__Task directions__.
Of all the lines below, output only those starting at the one with "7. i=2 and i=3" and ending at the one with "yT1; no cycle.", both ends included, exactly as written.

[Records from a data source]

BEGIN

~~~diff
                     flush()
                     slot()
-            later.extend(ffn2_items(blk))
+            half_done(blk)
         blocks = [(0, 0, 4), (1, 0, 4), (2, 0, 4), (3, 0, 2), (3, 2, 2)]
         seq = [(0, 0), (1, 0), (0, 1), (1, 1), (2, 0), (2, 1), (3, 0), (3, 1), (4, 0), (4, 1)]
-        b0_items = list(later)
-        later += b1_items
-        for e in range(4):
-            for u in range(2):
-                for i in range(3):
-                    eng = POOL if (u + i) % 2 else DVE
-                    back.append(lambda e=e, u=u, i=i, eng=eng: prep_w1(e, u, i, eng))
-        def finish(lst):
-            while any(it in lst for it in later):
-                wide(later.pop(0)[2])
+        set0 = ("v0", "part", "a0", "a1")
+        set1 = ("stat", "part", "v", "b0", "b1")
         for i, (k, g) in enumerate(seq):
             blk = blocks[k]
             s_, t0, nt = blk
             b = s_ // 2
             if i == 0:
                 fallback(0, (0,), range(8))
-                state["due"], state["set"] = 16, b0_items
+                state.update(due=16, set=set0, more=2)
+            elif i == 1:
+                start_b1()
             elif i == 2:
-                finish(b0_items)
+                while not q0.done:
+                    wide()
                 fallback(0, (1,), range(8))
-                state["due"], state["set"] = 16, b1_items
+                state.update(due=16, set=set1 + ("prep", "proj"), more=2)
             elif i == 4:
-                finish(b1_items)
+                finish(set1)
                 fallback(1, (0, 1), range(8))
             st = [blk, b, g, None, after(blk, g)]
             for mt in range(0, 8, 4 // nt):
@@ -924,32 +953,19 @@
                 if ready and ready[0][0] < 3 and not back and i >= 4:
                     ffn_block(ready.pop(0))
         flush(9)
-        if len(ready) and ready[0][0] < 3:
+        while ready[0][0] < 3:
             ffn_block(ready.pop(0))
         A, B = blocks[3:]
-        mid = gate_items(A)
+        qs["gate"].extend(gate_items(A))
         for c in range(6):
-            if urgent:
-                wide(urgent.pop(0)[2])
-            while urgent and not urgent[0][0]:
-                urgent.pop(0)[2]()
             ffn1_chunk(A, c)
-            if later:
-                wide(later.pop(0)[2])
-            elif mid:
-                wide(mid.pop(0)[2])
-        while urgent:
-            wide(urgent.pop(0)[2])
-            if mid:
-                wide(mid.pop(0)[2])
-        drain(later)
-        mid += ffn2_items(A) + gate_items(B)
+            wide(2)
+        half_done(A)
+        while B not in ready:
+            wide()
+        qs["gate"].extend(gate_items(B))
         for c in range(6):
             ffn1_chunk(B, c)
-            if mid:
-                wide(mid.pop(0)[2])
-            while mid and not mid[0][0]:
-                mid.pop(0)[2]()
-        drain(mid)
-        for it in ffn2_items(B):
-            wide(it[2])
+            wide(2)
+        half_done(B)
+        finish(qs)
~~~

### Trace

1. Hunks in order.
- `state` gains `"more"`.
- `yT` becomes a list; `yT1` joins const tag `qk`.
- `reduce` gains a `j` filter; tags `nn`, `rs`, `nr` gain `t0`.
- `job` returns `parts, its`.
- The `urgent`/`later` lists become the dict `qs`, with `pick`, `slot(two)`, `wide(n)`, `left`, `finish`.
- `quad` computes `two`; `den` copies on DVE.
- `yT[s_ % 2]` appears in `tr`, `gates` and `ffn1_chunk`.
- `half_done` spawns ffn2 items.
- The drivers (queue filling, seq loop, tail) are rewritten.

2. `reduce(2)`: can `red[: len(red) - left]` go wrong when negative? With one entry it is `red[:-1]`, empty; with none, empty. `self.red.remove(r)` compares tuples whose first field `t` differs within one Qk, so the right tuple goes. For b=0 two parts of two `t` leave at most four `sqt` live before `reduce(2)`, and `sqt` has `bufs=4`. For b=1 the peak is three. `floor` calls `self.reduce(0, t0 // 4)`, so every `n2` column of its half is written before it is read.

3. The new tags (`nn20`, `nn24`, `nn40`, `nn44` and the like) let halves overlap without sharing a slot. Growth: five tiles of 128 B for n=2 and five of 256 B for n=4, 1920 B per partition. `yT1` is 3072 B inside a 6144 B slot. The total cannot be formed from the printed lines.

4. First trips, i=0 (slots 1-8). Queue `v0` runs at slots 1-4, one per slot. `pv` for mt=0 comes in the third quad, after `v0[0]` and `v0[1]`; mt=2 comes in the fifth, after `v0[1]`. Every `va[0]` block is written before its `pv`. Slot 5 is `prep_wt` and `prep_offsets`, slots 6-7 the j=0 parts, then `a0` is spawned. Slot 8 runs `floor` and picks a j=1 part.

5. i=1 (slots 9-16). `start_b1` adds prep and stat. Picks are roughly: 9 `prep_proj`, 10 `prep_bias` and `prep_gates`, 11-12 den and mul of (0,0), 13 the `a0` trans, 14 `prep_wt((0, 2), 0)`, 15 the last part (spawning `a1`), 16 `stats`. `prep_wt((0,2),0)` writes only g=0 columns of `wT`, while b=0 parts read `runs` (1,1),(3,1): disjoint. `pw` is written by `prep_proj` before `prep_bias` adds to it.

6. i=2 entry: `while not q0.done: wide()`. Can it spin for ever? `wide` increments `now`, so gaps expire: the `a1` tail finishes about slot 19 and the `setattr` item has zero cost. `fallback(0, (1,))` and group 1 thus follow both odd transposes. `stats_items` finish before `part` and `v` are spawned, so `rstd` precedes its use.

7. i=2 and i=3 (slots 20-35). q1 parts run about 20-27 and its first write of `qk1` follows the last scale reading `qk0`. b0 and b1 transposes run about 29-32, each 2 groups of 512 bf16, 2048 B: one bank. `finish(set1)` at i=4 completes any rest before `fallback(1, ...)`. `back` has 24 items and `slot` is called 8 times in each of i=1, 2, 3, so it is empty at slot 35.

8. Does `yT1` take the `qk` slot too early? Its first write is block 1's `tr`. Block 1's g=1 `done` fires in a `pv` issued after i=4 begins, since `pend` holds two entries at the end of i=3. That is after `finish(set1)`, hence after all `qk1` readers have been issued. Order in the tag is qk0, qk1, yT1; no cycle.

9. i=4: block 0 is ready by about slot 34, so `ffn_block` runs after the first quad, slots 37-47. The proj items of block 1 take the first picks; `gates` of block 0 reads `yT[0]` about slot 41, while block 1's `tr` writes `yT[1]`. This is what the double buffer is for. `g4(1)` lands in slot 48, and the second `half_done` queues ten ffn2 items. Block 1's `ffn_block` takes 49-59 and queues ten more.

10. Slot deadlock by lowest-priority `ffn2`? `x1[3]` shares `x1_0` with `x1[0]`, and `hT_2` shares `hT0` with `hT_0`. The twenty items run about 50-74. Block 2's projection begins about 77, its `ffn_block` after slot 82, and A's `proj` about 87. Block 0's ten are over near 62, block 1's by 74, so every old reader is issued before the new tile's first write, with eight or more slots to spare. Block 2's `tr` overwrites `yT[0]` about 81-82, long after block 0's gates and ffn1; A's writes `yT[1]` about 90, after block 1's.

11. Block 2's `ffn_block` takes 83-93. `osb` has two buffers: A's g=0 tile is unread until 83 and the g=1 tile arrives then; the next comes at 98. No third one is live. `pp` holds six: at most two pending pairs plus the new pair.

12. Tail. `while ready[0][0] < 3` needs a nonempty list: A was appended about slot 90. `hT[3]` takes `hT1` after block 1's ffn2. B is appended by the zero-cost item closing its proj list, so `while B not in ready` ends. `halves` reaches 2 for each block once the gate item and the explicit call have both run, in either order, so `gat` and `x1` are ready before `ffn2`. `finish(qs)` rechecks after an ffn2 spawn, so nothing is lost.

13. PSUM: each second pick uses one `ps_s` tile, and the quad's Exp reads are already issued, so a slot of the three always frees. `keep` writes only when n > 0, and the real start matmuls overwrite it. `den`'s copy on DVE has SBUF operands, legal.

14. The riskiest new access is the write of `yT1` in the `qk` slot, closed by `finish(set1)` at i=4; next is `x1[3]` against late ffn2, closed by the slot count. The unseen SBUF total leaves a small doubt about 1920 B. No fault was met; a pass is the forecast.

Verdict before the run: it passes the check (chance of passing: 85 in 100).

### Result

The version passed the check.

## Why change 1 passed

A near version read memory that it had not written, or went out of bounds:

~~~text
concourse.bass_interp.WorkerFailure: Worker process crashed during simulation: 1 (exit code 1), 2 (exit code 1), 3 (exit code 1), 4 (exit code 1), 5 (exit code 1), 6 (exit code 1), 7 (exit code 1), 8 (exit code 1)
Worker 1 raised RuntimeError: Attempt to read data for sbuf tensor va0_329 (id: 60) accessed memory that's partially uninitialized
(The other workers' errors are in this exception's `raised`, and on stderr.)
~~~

END

__Your solution__.
7. i=2 and i=3 (slots 20-35). q1 parts run about 20-27 and its first write of `qk1` follows the last scale reading `qk0`. b0 and b1 transposes run about 29-32, each 2 groups of 512 bf16, 2048 B: one bank. `finish(set1)` at i=4 completes any rest before `fallback(1, ...)`. `back` has 24 items and `slot` is called 8 times in each of i=1, 2, 3, so it is empty at slot 35.

8. Does `yT1` take the `qk` slot too early? Its first write is block 1's `tr`. Block 1's g=1 `done` fires in a `pv` issued after i=4 begins, since `pend` holds two entries at the end of i=3. That is after `finish(set1)`, hence after all `qk1` readers have been issued. Order in the tag is qk0, qk1, yT1; no cycle.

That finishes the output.